The entries need to be copied exactly.

MATERIAL SHOWN
───
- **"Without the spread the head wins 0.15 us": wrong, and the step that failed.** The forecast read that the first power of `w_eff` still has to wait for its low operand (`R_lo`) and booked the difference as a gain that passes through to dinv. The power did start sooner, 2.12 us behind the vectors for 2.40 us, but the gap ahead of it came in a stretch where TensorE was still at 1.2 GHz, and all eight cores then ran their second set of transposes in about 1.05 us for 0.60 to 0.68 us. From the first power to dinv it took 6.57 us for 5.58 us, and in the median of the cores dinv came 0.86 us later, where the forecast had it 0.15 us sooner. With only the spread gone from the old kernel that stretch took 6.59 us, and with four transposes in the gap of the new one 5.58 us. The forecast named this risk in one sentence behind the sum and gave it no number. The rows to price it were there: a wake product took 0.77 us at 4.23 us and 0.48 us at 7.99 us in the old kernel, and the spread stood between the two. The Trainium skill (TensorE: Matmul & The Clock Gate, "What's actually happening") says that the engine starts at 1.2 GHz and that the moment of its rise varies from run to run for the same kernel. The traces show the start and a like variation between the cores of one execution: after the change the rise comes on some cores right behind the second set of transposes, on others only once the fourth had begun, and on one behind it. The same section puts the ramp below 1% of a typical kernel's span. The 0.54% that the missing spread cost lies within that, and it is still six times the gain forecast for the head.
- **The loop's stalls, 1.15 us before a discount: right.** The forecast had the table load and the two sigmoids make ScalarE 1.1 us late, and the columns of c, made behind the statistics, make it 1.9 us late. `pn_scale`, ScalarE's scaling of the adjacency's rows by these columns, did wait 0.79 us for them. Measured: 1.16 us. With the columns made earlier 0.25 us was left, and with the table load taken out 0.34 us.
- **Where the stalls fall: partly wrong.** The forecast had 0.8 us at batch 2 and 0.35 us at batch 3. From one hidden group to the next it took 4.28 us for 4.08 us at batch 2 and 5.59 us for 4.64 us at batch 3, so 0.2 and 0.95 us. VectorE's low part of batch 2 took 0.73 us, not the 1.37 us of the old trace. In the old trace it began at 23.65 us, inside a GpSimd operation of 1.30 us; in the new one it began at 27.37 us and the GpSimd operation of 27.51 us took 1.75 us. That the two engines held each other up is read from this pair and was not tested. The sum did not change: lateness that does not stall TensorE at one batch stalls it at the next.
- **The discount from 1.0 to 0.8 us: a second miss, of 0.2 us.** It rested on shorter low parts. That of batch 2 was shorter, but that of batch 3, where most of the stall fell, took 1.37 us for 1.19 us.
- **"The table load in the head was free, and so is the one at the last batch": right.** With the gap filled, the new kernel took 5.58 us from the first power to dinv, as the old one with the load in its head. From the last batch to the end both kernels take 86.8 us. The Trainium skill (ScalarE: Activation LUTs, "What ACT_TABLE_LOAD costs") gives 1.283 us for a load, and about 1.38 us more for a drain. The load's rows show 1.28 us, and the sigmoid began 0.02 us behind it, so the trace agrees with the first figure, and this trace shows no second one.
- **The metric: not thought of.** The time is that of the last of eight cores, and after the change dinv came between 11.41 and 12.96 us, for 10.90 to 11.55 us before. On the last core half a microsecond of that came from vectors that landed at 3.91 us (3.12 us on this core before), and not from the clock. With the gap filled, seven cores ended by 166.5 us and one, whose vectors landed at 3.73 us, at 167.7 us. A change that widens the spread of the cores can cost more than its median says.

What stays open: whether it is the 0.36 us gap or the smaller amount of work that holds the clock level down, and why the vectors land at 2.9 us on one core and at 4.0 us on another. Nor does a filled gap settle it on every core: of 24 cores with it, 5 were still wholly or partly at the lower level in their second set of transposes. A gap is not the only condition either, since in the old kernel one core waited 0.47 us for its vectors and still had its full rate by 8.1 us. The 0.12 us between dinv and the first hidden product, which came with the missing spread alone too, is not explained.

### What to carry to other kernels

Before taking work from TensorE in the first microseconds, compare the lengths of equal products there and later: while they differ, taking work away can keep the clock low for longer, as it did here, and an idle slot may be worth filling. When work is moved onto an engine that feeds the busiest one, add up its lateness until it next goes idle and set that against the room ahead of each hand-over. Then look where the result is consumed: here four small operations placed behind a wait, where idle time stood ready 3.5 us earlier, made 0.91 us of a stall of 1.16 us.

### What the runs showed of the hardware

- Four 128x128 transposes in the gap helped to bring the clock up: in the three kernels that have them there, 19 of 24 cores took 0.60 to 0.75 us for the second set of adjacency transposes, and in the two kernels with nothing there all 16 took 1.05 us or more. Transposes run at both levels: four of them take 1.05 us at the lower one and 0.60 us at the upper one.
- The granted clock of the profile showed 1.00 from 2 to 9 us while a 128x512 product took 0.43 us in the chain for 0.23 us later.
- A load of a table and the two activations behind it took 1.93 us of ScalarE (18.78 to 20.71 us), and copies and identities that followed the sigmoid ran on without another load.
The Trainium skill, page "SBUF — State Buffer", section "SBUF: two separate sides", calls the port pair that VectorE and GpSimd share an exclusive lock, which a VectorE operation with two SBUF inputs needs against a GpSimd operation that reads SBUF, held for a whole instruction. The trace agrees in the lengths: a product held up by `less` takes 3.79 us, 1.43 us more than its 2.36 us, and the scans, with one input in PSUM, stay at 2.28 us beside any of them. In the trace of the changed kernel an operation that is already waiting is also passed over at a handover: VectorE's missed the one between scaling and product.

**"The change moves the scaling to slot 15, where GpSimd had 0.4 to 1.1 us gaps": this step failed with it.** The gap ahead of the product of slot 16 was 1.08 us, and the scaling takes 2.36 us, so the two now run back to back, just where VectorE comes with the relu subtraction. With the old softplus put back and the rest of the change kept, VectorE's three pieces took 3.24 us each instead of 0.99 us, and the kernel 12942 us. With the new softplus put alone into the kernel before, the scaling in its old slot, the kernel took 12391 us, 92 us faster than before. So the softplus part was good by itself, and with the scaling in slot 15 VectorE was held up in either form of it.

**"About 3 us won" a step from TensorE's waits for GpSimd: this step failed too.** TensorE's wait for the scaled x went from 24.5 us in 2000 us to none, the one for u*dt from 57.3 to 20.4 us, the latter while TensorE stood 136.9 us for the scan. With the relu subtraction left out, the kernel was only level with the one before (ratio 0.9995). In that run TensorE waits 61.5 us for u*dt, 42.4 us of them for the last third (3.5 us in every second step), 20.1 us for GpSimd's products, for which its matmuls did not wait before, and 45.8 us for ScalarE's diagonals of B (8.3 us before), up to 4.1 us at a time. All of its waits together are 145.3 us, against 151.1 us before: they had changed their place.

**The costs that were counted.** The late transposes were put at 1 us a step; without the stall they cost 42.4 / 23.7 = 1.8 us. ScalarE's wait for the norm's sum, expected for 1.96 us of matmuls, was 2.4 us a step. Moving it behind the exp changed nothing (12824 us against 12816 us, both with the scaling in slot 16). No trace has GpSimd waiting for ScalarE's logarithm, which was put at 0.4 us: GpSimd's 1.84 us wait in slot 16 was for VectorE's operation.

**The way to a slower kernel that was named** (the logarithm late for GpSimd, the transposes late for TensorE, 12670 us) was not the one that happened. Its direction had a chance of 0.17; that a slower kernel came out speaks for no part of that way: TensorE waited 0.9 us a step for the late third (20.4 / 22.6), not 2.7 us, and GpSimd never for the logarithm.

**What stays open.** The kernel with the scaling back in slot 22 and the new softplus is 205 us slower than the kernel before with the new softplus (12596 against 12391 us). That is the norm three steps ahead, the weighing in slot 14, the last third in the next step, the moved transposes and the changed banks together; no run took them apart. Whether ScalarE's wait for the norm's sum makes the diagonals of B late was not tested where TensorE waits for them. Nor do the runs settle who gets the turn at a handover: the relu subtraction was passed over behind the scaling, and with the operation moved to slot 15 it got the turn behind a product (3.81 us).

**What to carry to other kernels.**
───
REPLY TO THE EXERCISE
- **"Without the spread the head wins 0.15 us": wrong, and the step that failed.** The forecast read that the first power of `w_eff` still has to wait for its low operand (`R_lo`) and booked the difference as a gain that passes through to dinv. The power did start sooner, 2.12 us behind the vectors for 2.40 us, but the gap ahead of it came in a stretch where TensorE was still at 1.2 GHz, and all eight cores then ran their second set of transposes in about 1.05 us for 0.60 to 0.68 us. From the first power to dinv it took 6.57 us for 5.58 us, and in the median of the cores dinv came 0.86 us later, where the forecast had it 0.15 us sooner. With only the spread gone from the old kernel that stretch took 6.59 us, and with four transposes in the gap of the new one 5.58 us. The forecast named this risk in one sentence behind the sum and gave it no number. The rows to price it were there: a wake product took 0.77 us at 4.23 us and 0.48 us at 7.99 us in the old kernel, and the spread stood between the two. The Trainium skill (TensorE: Matmul & The Clock Gate, "What's actually happening") says that the engine starts at 1.2 GHz and that the moment of its rise varies from run to run for the same kernel. The traces show the start and a like variation between the cores of one execution: after the change the rise comes on some cores right behind the second set of transposes, on others only once the fourth had begun, and on one behind it. The same section puts the ramp below 1% of a typical kernel's span. The 0.54% that the missing spread cost lies within that, and it is still six times the gain forecast for the head.
- **The loop's stalls, 1.15 us before a discount: right.** The forecast had the table load and the two sigmoids make ScalarE 1.1 us late, and the columns of c, made behind the statistics, make it 1.9 us late. `pn_scale`, ScalarE's scaling of the adjacency's rows by these columns, did wait 0.79 us for them. Measured: 1.16 us. With the columns made earlier 0.25 us was left, and with the table load taken out 0.34 us.
- **Where the stalls fall: partly wrong.** The forecast had 0.8 us at batch 2 and 0.35 us at batch 3. From one hidden group to the next it took 4.28 us for 4.08 us at batch 2 and 5.59 us for 4.64 us at batch 3, so 0.2 and 0.95 us. VectorE's low part of batch 2 took 0.73 us, not the 1.37 us of the old trace. In the old trace it began at 23.65 us, inside a GpSimd operation of 1.30 us; in the new one it began at 27.37 us and the GpSimd operation of 27.51 us took 1.75 us. That the two engines held each other up is read from this pair and was not tested. The sum did not change: lateness that does not stall TensorE at one batch stalls it at the next.
- **The discount from 1.0 to 0.8 us: a second miss, of 0.2 us.** It rested on shorter low parts. That of batch 2 was shorter, but that of batch 3, where most of the stall fell, took 1.37 us for 1.19 us.
- **"The table load in the head was free, and so is the one at the last batch": right.** With the gap filled, the new kernel took 5.58 us from the first power to dinv, as the old one with the load in its head. From the last batch to the end both kernels take 86.8 us. The Trainium skill (ScalarE: Activation LUTs, "What ACT_TABLE_LOAD costs") gives 1.283 us for a load, and about 1.38 us more for a drain. The load's rows show 1.28 us, and the sigmoid began 0.02 us behind it, so the trace agrees with the first figure, and this trace shows no second one.
- **The metric: not thought of.** The time is that of the last of eight cores, and after the change dinv came between 11.41 and 12.96 us, for 10.90 to 11.55 us before. On the last core half a microsecond of that came from vectors that landed at 3.91 us (3.12 us on this core before), and not from the clock. With the gap filled, seven cores ended by 166.5 us and one, whose vectors landed at 3.73 us, at 167.7 us. A change that widens the spread of the cores can cost more than its median says.

What stays open: whether it is the 0.36 us gap or the smaller amount of work that holds the clock level down, and why the vectors land at 2.9 us on one core and at 4.0 us on another. Nor does a filled gap settle it on every core: of 24 cores with it, 5 were still wholly or partly at the lower level in their second set of transposes. A gap is not the only condition either, since in the old kernel one core waited 0.47 us for its vectors and still had its full rate by 8.1 us. The 0.12 us between dinv and the first hidden product, which came with the missing spread alone too, is not explained.

### What to carry to other kernels

Before taking work from TensorE in the first microseconds, compare the lengths of equal products there and later: while they differ, taking work away can keep the clock low for longer, as it did here, and an idle slot may be worth filling. When work is moved onto an engine that feeds the busiest one, add up its lateness until it next goes idle and set that against the room ahead of each hand-over. Then look where the result is consumed: here four small operations placed behind a wait, where idle time stood ready 3.5 us earlier, made 0.91 us of a stall of 1.16 us.

### What the runs showed of the hardware

- Four 128x128 transposes in the gap helped to bring the clock up: in the three kernels that have them there, 19 of 24 cores took 0.60 to 0.75 us for the second set of adjacency transposes, and in the two kernels with nothing there all 16 took 1.05 us or more. Transposes run at both levels: four of them take 1.05 us at the lower one and 0.60 us at the upper one.
- The granted clock of the profile showed 1.00 from 2 to 9 us while a 128x512 product took 0.43 us in the chain for 0.23 us later.
- A load of a table and the two activations behind it took 1.93 us of ScalarE (18.78 to 20.71 us), and copies and identities that followed the sigmoid ran on without another load.
The Trainium skill, page "SBUF — State Buffer", section "SBUF: two separate sides", calls the port pair that VectorE and GpSimd share an exclusive lock, which a VectorE operation with two SBUF inputs needs against a GpSimd operation that reads SBUF, held for a whole instruction. The trace agrees in the lengths: a product held up by `less` takes 3.79 us, 1.43 us more than its 2.36 us, and the scans, with one input in PSUM, stay at 2.28 us beside any of them. In the trace of the changed kernel an operation that is already waiting is also passed over at a handover: VectorE's missed the one between scaling and product.

**"The change moves the scaling to slot 15, where GpSimd had 0.4 to 1.1 us gaps": this step failed with it.** The gap ahead of the product of slot 16 was 1.08 us, and the scaling takes 2.36 us, so the two now run back to back, just where VectorE comes with the relu subtraction. With the old softplus put back and the rest of the change kept, VectorE's three pieces took 3.24 us each instead of 0.99 us, and the kernel 12942 us. With the new softplus put alone into the kernel before, the scaling in its old slot, the kernel took 12391 us, 92 us faster than before. So the softplus part was good by itself, and with the scaling in slot 15 VectorE was held up in either form of it.

**"About 3 us won" a step from TensorE's waits for GpSimd: this step failed too.** TensorE's wait for the scaled x went from 24.5 us in 2000 us to none, the one for u*dt from 57.3 to 20.4 us, the latter while TensorE stood 136.9 us for the scan. With the relu subtraction left out, the kernel was only level with the one before (ratio 0.9995). In that run TensorE waits 61.5 us for u*dt, 42.4 us of them for the last third (3.5 us in every second step), 20.1 us for GpSimd's products, for which its matmuls did not wait before, and 45.8 us for ScalarE's diagonals of B (8.3 us before), up to 4.1 us at a time. All of its waits together are 145.3 us, against 151.1 us before: they had changed their place.

**The costs that were counted.** The late transposes were put at 1 us a step; without the stall they cost 42.4 / 23.7 = 1.8 us. ScalarE's wait for the norm's sum, expected for 1.96 us of matmuls, was 2.4 us a step. Moving it behind the exp changed nothing (12824 us against 12816 us, both with the scaling in slot 16). No trace has GpSimd waiting for ScalarE's logarithm, which was put at 0.4 us: GpSimd's 1.84 us wait in slot 16 was for VectorE's operation.

**The way to a slower kernel that was named** (the logarithm late for GpSimd, the transposes late for TensorE, 12670 us) was not the one that happened. Its direction had a chance of 0.17; that a slower kernel came out speaks for no part of that way: TensorE waited 0.9 us a step for the late third (20.4 / 22.6), not 2.7 us, and GpSimd never for the logarithm.

**What stays open.** The kernel with the scaling back in slot 22 and the new softplus is 205 us slower than the kernel before with the new softplus (12596 against 12391 us). That is the norm three steps ahead, the weighing in slot 14, the last third in the next step, the moved transposes and the changed banks together; no run took them apart. Whether ScalarE's wait for the norm's sum makes the diagonals of B late was not tested where TensorE waits for them. Nor do the runs settle who gets the turn at a handover: the relu subtraction was passed over behind the scaling, and with the operation moved to slot 15 it got the turn behind a product (3.81 us).

**What to carry to other kernels.**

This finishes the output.